Jeffrey Nelson · Answer 7 · Sat Jan 06 2024 07:09:05 GMT+0800 (China Standard Time)

We will have a release candidate image soon if you are willing to try it out to see if it resolves the issue. The official release image containing #179 is targeting mid-January.

Jayanth Varavani · Answer 8 · Tue Jan 09 2024 13:00:12 GMT+0800 (China Standard Time)

@khayong @stroebs - We have v1.0.8-rc1 tag available if you would like to try.

Tan Khay Ong · Answer 9 · Fri Jan 12 2024 00:42:04 GMT+0800 (China Standard Time)

Thanks jayanthvn, it works. With v1.0.8-rc1, there's no need for me to explicitly define rules for return traffic.

Tan Khay Ong · Answer 10 · Fri Jan 12 2024 15:11:23 GMT+0800 (China Standard Time)

I observed some denied connections in the log today. It appears that there might be a delay in creating entries in the conntrack table. The initial two logs indicate a denial status due to the conntrack not being updated? However, after a delay of 3 seconds, the third log reflects an allowance, seems like the conntrack entry has been successfully created at that time.

On the conntrack table, I can see the presence of the corresponding entry.

Is it considered normal for there to be a delay in the creation of conntrack entries?

Den Stroebel · Answer 11 · Fri Jan 12 2024 15:29:22 GMT+0800 (China Standard Time)

I observed some denied connections in the log today.

I have observed the same behaviour. This is with a single pod in a replicaset so unrelated to the race condition I think.

Tan Khay Ong · Answer 12 · Fri Jan 12 2024 16:01:11 GMT+0800 (China Standard Time)

I have another sample here, but there is no allow log at all.

It appears that the conntrack entry was created in the incorrect direction. Should the source and destination be swapped?

Jayanth Varavani · Answer 13 · Sat Jan 13 2024 05:29:45 GMT+0800 (China Standard Time)

@khayong - There will be few seconds(1-2s) delay for the controller to reconcile and attach probes to the new pods. Traffic will be allowed until the probes are attached and then the policy enforcement will take into effect based on the config..in this case probe was probably missing when ingress traffic came in and so no conntrack entry was created.

Regarding the 2nd issue, do you have active policy on .54 pod? if yes can you share the PE?

Tan Khay Ong · Answer 14 · Sat Jan 13 2024 17:57:36 GMT+0800 (China Standard Time)
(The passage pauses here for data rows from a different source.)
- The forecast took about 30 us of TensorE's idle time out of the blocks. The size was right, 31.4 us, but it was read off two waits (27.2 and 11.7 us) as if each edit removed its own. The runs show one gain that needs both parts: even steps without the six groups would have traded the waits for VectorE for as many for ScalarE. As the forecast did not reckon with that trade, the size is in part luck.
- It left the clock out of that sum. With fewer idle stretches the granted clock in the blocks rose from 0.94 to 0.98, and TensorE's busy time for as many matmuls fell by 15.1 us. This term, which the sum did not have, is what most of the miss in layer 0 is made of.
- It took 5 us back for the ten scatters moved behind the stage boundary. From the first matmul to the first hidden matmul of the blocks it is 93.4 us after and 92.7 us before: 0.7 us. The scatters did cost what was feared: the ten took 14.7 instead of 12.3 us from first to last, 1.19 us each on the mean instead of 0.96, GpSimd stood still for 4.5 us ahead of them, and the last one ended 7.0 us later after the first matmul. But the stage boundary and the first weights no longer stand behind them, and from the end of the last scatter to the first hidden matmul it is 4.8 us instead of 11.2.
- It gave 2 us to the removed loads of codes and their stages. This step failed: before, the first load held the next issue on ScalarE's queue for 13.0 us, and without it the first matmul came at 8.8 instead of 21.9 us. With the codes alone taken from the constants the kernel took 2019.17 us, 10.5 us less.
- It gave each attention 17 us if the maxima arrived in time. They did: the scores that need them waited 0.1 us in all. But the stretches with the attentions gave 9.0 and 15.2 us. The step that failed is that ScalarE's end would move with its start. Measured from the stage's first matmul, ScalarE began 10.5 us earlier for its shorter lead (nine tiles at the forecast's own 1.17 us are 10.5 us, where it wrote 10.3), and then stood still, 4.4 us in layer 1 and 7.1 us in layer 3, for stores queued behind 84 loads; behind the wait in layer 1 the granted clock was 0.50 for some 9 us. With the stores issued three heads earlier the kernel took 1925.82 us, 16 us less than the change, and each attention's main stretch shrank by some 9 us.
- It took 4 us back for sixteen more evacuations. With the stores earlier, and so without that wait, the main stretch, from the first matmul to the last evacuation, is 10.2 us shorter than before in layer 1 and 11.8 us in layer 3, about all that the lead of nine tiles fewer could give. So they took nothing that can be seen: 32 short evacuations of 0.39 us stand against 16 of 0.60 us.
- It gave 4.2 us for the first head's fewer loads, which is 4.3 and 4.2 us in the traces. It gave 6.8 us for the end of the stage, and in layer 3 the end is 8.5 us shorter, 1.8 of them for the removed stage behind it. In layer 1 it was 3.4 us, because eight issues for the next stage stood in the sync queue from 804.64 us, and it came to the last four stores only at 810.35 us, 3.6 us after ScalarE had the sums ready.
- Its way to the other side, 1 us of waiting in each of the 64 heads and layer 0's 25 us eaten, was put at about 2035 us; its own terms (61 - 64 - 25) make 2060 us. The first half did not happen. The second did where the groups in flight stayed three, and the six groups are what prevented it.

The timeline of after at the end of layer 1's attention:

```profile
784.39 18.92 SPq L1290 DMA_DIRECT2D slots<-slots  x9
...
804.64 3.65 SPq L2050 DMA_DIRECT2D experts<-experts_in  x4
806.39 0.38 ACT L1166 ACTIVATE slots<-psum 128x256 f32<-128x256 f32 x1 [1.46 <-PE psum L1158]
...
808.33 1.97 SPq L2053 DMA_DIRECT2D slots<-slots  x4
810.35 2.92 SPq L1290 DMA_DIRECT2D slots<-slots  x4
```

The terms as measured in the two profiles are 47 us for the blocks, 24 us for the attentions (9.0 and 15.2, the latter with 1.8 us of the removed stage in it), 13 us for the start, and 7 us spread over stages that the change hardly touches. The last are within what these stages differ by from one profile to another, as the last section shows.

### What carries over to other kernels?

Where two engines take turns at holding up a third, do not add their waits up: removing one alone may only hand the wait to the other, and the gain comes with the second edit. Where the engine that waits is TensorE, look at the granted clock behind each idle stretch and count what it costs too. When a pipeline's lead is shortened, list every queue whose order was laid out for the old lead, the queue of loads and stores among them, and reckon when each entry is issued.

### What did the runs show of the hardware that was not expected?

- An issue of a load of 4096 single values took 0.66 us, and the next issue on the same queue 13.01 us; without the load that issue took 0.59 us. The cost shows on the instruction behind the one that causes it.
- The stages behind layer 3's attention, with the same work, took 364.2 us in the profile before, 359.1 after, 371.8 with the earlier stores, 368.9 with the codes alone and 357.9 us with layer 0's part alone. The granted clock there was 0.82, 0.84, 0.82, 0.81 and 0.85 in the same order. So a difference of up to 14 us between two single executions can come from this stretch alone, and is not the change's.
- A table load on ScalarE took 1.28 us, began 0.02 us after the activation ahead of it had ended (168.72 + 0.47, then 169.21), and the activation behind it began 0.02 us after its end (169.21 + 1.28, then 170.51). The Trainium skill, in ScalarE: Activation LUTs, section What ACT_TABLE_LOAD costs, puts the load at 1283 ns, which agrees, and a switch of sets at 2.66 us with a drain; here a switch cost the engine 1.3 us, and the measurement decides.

Regarding the 2nd issue, do you have active policy on .54 pod? if yes can you share the PE?

yes, here it is

apiVersion: networking.k8s.aws/v1alpha1
kind: PolicyEndpoint
metadata:
  creationTimestamp: "2024-01-11T16:17:37Z"
  generateName: live2-gateway-
  generation: 1
  name: live2-gateway-855lp
  namespace: live2
  ownerReferences:
  - apiVersion: networking.k8s.io/v1
    blockOwnerDeletion: true
    controller: true
    kind: NetworkPolicy
    name: live2-gateway
    uid: e2fec936-f1d0-4f9a-bd8c-07d5967ba9e8
  resourceVersion: "24471548"
  uid: 2734c483-dc7b-412f-983b-6f2d2b2ca463
spec:
  egress:  
  - cidr: 0.0.0.0/0
    ports:
    - port: 53
      protocol: UDP
  - cidr: ::/0
    ports:
    - port: 53
      protocol: UDP  
  ingress:  
  - cidr: 10.0.64.172
    ports:
    - port: 8080
      protocol: TCP
    - port: 8080
      protocol: TCP
  - cidr: 10.0.78.236
    ports:
    - port: 8080
      protocol: TCP
    - port: 8080
      protocol: TCP        
  podIsolation:
  - Ingress
  - Egress
  podSelector:
    matchLabels:
      app.kubernetes.io/instance: live2
      app.kubernetes.io/name: gateway
  podSelectorEndpoints:
  - hostIP: 10.0.54.248
    name: live2-gateway-b575dcf44-w6sfc
    namespace: live2
    podIP: 10.0.59.54
  - hostIP: 10.0.54.248
    name: live2-gateway-b575dcf44-ktrzz
    namespace: live2
    podIP: 10.0.60.190
  policyRef:
    name: live2-gateway
    namespace: live2

Jayanth Varavani · Answer 15 · Wed Jan 17 2024 06:47:14 GMT+0800 (China Standard Time)

@khayong we are unable to repro this. Can we get on a call? Are you on Kubernetes channel is so we can connect in #aws-vpc-cni .

Jayanth Varavani · Answer 16 · Wed Feb 21 2024 01:57:09 GMT+0800 (China Standard Time)

Can you please try with the latest v1.0.8 release? - https://github.com/aws/amazon-vpc-cni-k8s/releases/tag/v1.16.3

Jeffrey Nelson · Answer 17 · Tue Feb 27 2024 00:54:36 GMT+0800 (China Standard Time)

Closing as v1.0.8 has been released. Please reopen if your issue is not resolved.